* **TRY IT**: If a line of the data below contains the string "links", copy it into your answer.

* **AVAILABLE DATA**:
━━━━━━━━
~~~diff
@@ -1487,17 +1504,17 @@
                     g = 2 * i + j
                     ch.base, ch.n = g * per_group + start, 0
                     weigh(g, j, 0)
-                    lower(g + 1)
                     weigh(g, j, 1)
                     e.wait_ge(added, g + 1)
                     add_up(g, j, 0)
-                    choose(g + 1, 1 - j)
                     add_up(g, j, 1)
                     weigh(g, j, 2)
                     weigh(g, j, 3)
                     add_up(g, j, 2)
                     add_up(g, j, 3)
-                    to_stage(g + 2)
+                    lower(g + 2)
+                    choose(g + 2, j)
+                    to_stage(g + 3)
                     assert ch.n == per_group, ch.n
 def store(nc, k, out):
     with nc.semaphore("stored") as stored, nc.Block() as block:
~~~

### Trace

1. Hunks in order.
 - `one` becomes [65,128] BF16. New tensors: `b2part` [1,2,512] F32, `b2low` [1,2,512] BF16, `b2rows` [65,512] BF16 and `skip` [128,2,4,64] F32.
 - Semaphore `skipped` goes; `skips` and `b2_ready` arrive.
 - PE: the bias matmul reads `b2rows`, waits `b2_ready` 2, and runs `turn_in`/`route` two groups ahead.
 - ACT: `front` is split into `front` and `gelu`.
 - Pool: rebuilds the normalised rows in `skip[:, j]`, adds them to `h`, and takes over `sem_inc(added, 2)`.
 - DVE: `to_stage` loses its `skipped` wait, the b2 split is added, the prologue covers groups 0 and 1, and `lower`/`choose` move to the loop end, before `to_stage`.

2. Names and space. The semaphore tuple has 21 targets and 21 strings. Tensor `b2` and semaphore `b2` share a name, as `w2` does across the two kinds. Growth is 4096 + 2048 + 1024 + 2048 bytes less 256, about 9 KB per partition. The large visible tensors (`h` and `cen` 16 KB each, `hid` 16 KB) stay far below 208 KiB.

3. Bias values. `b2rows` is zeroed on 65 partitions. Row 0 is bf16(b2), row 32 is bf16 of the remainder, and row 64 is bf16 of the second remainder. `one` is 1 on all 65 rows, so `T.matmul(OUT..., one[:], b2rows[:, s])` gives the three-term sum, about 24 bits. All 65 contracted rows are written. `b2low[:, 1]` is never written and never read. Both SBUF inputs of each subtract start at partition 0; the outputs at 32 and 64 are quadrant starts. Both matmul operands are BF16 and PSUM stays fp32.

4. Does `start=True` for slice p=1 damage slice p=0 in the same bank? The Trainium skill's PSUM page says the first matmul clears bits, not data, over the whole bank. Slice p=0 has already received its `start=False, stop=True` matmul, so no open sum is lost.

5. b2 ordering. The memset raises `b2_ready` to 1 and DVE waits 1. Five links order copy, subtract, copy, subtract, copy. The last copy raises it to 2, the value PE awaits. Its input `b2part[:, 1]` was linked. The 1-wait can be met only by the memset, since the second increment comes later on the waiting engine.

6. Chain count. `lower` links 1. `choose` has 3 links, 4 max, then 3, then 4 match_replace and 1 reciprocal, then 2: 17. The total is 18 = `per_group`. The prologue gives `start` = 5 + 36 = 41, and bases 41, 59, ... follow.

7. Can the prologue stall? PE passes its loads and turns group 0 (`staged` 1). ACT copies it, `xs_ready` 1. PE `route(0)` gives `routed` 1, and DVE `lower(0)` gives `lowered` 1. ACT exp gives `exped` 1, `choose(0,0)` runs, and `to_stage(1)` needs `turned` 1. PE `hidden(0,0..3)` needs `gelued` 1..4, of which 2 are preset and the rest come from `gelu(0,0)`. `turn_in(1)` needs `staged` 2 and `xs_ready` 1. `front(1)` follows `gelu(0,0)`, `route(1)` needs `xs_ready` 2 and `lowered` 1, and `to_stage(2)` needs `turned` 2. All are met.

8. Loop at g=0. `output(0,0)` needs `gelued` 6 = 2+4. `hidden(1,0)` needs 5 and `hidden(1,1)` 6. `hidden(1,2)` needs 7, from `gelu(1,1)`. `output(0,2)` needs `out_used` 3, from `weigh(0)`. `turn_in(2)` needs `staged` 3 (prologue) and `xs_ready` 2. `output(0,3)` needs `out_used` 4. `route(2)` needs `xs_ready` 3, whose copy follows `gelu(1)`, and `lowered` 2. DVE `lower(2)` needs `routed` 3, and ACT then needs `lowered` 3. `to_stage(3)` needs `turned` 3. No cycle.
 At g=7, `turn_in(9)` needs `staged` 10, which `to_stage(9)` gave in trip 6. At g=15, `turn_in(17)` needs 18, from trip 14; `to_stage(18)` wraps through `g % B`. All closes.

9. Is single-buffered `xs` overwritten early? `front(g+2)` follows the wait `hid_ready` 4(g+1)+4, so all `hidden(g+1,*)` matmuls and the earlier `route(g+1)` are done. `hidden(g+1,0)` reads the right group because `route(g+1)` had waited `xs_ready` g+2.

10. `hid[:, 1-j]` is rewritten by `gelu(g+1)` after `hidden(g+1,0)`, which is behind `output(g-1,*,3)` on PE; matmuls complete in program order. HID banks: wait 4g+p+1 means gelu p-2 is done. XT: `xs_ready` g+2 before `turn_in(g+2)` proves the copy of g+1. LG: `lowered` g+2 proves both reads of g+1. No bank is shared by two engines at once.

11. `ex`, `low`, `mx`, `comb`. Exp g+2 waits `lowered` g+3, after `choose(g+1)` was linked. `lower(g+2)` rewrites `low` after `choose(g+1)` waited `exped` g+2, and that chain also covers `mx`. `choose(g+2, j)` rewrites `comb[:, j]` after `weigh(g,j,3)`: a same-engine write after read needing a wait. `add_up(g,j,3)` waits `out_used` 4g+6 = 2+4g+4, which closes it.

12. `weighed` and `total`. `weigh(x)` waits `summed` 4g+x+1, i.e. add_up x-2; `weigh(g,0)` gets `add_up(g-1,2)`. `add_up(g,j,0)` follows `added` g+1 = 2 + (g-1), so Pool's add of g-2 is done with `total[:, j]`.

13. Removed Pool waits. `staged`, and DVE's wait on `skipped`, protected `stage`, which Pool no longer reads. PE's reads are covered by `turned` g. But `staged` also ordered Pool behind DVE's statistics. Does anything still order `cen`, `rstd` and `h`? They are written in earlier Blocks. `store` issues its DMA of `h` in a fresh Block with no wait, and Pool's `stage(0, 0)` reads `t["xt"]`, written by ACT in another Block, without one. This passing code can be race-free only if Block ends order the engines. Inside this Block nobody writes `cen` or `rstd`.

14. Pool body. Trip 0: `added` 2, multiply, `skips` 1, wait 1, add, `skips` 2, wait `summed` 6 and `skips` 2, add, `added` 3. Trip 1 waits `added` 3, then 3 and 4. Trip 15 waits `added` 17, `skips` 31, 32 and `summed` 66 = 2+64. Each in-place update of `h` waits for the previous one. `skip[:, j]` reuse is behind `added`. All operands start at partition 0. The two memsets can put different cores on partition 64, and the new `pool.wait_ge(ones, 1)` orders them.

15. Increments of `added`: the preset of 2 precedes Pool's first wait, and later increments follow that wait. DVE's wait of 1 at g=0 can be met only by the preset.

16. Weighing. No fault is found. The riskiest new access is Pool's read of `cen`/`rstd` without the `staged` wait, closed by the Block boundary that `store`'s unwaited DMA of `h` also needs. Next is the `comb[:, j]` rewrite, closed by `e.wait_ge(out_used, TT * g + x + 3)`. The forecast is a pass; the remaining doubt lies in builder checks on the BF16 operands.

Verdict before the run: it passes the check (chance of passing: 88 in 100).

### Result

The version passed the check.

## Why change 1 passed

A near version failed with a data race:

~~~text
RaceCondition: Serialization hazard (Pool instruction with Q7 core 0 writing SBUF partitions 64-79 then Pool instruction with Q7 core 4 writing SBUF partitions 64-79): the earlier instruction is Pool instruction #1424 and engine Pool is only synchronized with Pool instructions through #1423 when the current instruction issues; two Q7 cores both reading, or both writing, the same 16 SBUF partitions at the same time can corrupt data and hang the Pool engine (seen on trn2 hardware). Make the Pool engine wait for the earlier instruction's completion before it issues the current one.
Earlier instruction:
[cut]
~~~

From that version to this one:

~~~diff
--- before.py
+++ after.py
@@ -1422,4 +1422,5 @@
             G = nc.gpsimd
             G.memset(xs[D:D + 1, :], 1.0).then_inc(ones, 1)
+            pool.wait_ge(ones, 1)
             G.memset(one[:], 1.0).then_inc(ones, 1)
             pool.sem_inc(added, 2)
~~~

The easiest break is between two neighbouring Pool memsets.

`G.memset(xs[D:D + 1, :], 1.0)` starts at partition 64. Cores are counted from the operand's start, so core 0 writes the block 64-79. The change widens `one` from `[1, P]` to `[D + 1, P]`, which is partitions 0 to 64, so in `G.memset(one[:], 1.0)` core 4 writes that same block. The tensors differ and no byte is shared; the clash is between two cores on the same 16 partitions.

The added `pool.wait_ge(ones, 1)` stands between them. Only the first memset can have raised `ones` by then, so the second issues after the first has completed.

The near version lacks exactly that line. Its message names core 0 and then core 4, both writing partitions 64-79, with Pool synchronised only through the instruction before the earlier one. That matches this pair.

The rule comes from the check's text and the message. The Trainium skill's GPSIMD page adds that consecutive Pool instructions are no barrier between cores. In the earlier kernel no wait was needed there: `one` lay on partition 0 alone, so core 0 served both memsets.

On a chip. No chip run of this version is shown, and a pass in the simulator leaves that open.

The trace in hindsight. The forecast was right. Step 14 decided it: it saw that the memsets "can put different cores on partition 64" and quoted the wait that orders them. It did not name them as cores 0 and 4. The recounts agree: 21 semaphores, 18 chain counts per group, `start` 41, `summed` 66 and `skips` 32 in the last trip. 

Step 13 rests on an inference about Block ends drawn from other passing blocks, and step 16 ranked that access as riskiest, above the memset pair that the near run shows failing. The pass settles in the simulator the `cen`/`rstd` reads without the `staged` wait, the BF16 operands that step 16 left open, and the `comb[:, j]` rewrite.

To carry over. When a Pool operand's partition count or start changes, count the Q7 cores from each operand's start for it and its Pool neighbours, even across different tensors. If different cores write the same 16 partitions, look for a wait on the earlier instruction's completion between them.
━━━━━━━━
* **REPLY TO THE EXERCISE**:
5. b2 ordering. The memset raises `b2_ready` to 1 and DVE waits 1. Five links order copy, subtract, copy, subtract, copy. The last copy raises it to 2, the value PE awaits. Its input `b2part[:, 1]` was linked. The 1-wait can be met only by the memset, since the second increment comes later on the waiting engine.
6. Chain count. `lower` links 1. `choose` has 3 links, 4 max, then 3, then 4 match_replace and 1 reciprocal, then 2: 17. The total is 18 = `per_group`. The prologue gives `start` = 5 + 36 = 41, and bases 41, 59, ... follow.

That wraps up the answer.